The ocean carrier's carriage contract would be with the CFR seller, so the ocean carrier would typically seek to hold the seller liable to make contribution in GA under the carriage contract evidenced by the bill of lading. In practice, however, the ocean carrier could exercise a contractual lien over the cargo at the discharge port and refuse to release the cargo until someone put up an average bond or guarantee. In other words, the ocean carrier would not care who put up that security. However, if the buyer chose to breach its contract of sale and refused to accept delivery of the cargo at the discharge port and refused to put up any GA security, then the ocean carrier would simply turn to the CFR seller, as the party contractually bound under the bill of lading contract, to contribute in GA. The CFR seller could certainly sue the CFR buyer for breach of the sales contract, but that is a completely separate claim to the claim by the ocean carrier under the carriage contract.

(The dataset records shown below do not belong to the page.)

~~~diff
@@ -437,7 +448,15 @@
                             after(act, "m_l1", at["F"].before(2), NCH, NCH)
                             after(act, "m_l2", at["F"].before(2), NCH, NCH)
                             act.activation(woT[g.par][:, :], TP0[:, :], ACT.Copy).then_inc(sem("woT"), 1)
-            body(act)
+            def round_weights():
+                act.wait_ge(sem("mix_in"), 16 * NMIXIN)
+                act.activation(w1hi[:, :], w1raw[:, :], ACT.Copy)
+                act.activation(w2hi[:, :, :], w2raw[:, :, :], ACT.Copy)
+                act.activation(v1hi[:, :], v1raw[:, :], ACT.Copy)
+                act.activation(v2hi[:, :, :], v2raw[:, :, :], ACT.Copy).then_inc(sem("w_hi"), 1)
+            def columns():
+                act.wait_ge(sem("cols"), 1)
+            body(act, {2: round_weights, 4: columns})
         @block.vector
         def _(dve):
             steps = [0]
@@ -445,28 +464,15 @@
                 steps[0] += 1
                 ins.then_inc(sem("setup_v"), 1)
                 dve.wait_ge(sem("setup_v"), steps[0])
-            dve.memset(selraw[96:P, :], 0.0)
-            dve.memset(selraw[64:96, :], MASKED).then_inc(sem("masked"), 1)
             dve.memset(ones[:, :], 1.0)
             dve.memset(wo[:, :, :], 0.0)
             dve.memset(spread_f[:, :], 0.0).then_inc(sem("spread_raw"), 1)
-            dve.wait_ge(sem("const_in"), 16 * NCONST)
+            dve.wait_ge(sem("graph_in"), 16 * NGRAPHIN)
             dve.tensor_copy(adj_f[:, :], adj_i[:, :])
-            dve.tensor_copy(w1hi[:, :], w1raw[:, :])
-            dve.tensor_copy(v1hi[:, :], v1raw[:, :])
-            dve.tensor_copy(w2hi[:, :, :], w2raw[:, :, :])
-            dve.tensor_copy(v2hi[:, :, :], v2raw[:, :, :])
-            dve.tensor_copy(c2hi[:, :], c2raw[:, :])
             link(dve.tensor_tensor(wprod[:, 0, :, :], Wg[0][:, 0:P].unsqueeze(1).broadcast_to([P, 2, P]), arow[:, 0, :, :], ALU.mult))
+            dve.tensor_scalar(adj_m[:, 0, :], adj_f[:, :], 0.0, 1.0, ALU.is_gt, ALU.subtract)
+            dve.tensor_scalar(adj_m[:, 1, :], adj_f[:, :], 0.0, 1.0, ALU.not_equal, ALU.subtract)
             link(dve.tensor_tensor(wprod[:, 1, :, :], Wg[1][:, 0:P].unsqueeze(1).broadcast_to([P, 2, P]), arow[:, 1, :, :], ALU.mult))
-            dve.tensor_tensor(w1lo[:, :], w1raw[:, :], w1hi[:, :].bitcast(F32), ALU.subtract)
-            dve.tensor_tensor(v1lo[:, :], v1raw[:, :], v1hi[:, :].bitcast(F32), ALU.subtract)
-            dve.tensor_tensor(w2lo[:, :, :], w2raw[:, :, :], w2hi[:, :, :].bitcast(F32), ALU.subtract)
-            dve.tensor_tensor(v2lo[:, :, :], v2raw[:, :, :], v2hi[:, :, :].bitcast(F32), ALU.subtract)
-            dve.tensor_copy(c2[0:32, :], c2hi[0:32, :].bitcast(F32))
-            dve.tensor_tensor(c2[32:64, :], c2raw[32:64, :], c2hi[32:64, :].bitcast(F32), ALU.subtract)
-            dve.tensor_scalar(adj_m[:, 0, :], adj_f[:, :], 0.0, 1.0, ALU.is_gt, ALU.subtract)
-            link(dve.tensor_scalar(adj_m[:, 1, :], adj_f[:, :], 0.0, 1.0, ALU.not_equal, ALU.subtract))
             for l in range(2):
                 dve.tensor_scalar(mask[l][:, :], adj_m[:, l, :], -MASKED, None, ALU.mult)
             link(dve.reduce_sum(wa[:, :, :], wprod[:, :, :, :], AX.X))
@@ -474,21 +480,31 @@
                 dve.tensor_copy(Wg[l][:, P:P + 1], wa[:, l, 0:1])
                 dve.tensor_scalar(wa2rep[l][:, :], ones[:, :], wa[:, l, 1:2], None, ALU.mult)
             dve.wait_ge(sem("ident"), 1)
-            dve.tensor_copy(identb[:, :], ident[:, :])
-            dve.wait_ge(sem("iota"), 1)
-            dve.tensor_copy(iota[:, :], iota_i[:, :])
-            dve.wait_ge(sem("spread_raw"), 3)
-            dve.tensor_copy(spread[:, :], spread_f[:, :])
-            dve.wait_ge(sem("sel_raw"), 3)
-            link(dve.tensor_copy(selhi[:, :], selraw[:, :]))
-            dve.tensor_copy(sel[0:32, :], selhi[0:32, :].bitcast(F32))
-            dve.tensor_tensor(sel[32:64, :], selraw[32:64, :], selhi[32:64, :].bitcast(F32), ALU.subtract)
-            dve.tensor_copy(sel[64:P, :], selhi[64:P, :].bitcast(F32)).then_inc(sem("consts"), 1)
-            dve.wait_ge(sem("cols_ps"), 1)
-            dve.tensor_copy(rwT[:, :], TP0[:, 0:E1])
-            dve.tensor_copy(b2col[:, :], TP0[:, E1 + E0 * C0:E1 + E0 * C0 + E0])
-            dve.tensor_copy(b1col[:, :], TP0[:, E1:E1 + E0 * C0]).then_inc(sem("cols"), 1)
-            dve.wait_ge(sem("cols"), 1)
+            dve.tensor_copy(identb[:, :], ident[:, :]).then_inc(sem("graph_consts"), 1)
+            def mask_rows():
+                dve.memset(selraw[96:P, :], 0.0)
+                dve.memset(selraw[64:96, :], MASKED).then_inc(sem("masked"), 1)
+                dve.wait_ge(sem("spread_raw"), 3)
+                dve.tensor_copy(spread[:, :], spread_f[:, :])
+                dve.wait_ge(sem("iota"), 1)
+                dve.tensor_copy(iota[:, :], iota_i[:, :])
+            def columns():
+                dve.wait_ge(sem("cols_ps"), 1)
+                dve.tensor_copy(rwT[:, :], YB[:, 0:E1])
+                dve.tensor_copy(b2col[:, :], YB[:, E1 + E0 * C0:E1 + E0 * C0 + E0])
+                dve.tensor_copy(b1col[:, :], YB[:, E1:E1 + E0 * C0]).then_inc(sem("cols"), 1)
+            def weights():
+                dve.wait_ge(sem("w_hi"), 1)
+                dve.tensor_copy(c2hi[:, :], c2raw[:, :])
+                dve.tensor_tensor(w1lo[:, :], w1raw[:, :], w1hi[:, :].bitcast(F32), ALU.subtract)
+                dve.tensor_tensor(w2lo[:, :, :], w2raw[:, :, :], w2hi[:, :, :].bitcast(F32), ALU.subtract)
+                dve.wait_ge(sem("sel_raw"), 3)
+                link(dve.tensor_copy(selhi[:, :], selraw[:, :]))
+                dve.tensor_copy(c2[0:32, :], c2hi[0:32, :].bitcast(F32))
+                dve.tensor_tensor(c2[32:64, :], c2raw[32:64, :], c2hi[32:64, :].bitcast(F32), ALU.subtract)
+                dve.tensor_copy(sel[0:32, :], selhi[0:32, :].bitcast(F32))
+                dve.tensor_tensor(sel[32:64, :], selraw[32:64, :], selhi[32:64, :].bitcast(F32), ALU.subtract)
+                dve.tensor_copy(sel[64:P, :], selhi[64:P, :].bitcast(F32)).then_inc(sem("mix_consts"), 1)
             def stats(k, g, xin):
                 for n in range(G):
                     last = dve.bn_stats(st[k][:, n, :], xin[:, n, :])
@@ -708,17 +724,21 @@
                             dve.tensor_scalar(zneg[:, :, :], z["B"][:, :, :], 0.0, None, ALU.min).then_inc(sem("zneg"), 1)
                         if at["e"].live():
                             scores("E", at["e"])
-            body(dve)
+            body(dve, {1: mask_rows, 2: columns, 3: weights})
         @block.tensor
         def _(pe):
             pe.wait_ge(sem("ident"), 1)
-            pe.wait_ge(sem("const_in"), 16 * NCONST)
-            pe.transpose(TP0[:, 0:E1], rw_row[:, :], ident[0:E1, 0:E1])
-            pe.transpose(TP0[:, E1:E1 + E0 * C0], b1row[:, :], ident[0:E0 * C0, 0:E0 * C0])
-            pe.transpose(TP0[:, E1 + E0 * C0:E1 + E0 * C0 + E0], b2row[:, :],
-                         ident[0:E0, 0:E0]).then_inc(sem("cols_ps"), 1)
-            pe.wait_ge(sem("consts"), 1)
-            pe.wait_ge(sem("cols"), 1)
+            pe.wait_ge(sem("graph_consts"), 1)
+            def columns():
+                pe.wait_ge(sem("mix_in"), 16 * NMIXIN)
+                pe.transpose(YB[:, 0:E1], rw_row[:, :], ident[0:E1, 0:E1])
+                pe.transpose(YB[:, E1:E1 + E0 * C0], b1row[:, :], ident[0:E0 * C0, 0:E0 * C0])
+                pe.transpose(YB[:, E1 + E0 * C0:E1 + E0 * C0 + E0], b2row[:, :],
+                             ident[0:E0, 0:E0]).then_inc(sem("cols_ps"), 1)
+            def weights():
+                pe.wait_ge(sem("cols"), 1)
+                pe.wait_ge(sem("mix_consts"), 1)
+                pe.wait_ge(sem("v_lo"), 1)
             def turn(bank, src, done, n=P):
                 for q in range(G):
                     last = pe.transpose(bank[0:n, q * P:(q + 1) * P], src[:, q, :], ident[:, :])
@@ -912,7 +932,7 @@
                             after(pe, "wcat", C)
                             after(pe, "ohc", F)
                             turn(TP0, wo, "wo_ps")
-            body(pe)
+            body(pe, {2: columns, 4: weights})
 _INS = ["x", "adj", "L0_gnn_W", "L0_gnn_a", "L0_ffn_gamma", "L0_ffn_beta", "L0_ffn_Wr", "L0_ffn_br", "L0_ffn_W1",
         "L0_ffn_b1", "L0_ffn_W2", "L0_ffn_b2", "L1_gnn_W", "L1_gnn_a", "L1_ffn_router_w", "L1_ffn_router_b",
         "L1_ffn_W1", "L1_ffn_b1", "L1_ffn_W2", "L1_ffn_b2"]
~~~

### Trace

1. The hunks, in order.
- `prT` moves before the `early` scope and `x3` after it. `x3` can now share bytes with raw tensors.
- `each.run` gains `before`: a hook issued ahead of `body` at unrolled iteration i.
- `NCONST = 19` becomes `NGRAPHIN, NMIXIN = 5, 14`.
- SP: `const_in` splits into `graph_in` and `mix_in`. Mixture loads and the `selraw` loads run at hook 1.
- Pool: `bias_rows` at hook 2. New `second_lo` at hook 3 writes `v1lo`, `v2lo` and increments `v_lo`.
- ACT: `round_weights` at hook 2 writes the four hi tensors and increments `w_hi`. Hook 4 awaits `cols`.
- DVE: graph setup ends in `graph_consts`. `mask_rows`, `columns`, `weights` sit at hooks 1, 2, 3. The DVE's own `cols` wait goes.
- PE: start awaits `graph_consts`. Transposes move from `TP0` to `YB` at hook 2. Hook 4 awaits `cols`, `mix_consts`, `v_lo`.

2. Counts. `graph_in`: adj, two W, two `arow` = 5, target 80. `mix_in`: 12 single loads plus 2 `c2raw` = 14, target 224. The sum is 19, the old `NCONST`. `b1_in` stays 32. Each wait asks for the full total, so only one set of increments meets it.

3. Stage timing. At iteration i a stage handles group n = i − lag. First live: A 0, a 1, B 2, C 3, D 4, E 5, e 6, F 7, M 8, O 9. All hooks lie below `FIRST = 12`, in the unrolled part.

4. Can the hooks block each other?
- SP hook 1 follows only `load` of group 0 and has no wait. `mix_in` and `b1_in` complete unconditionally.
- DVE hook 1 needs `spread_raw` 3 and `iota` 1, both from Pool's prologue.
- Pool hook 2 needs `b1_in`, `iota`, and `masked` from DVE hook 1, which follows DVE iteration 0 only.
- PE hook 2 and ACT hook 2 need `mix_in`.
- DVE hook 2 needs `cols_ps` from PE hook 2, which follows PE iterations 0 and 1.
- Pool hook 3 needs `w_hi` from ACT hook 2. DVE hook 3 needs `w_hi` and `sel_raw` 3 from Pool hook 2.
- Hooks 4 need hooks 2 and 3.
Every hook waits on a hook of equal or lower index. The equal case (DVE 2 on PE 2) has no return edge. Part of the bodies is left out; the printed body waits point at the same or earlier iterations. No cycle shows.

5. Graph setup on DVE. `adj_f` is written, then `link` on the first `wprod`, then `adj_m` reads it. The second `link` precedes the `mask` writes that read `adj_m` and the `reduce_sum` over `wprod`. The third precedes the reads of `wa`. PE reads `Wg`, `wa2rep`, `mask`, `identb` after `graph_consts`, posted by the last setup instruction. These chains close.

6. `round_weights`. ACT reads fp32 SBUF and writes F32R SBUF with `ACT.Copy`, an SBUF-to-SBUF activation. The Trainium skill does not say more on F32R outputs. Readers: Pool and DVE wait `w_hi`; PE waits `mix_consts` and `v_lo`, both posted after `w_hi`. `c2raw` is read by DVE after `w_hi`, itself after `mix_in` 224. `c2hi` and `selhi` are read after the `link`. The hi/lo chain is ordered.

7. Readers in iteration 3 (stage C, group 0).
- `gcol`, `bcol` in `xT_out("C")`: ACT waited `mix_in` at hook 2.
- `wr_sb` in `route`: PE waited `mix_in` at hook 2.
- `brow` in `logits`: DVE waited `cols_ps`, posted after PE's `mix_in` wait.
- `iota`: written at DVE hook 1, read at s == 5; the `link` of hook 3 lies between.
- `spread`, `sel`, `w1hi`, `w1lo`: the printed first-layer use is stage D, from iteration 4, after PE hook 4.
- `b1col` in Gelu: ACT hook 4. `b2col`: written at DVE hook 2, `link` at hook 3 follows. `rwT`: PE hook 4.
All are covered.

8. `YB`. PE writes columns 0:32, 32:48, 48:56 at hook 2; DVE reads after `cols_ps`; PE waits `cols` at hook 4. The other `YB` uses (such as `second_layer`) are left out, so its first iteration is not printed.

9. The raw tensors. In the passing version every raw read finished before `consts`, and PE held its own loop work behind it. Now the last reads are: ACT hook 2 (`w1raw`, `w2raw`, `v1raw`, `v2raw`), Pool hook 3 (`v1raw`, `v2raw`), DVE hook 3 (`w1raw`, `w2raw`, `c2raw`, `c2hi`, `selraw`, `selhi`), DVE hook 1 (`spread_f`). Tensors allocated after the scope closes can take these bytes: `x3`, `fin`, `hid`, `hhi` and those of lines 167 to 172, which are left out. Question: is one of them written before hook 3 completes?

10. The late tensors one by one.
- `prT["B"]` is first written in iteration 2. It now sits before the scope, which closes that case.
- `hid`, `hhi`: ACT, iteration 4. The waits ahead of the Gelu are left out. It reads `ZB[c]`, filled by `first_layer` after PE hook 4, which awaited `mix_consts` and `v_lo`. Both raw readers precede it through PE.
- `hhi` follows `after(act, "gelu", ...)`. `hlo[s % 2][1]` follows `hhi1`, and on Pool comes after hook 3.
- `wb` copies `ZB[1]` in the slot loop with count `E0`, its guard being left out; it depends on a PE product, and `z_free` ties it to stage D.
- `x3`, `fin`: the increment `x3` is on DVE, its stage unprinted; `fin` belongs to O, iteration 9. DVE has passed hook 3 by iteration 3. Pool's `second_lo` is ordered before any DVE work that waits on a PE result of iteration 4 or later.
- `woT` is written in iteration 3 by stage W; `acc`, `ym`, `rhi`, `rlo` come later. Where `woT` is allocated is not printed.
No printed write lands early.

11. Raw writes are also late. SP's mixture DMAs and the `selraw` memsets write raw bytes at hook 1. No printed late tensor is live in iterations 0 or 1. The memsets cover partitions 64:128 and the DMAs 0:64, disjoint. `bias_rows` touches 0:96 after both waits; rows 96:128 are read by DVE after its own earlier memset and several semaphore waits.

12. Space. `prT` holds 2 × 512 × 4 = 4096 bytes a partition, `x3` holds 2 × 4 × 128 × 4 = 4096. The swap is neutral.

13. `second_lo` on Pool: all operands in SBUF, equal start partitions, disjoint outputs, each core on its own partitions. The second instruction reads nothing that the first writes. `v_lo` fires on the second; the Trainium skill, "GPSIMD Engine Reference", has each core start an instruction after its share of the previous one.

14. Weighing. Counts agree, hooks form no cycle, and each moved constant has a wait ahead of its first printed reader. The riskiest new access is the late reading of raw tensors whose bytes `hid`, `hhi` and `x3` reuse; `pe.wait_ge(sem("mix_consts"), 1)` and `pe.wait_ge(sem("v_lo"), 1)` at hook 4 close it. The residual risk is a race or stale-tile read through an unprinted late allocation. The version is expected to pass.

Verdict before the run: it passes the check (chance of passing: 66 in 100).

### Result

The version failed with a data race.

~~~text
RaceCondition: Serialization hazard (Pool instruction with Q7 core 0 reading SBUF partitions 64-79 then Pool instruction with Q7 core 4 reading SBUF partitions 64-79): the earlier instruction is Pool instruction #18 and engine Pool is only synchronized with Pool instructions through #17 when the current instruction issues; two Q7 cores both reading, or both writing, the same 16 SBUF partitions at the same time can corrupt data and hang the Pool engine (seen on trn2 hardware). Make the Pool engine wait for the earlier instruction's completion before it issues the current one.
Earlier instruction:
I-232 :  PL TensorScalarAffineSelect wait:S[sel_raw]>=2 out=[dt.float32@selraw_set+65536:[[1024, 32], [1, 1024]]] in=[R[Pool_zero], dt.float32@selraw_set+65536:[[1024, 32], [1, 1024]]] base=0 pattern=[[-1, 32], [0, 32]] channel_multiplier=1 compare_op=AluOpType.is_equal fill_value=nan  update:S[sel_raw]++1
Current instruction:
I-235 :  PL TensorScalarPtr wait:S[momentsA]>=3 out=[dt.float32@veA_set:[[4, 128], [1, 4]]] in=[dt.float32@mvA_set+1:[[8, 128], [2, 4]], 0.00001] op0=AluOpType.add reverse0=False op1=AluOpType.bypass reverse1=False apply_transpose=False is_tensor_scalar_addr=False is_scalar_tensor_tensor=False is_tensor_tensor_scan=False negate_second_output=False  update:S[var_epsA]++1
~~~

On OMSA's argument, the CFR buyer should have been liable to the ocean carrier in GA if the GA event occurred after the buyer came "on risk" for the cargo, even though there was no contract between the two. If the sales contract was on CIF terms, OMSA’s argument would produce an even more illogical result, in that the parties liable to contribute in GA would be jointly and severally the seller, the buyer and the marine cargo insurer. Further, if there was a bank involved if payment was to be via letter of credit, they too would be liable in GA for their interest and "risk".
This case reinforces the position, that the "risk" of loss or damage to the goods as assumed in an international sales contract on shipment terms, does not equate to "risk" of liability to the ocean carrier for losses associated with the goods as carried.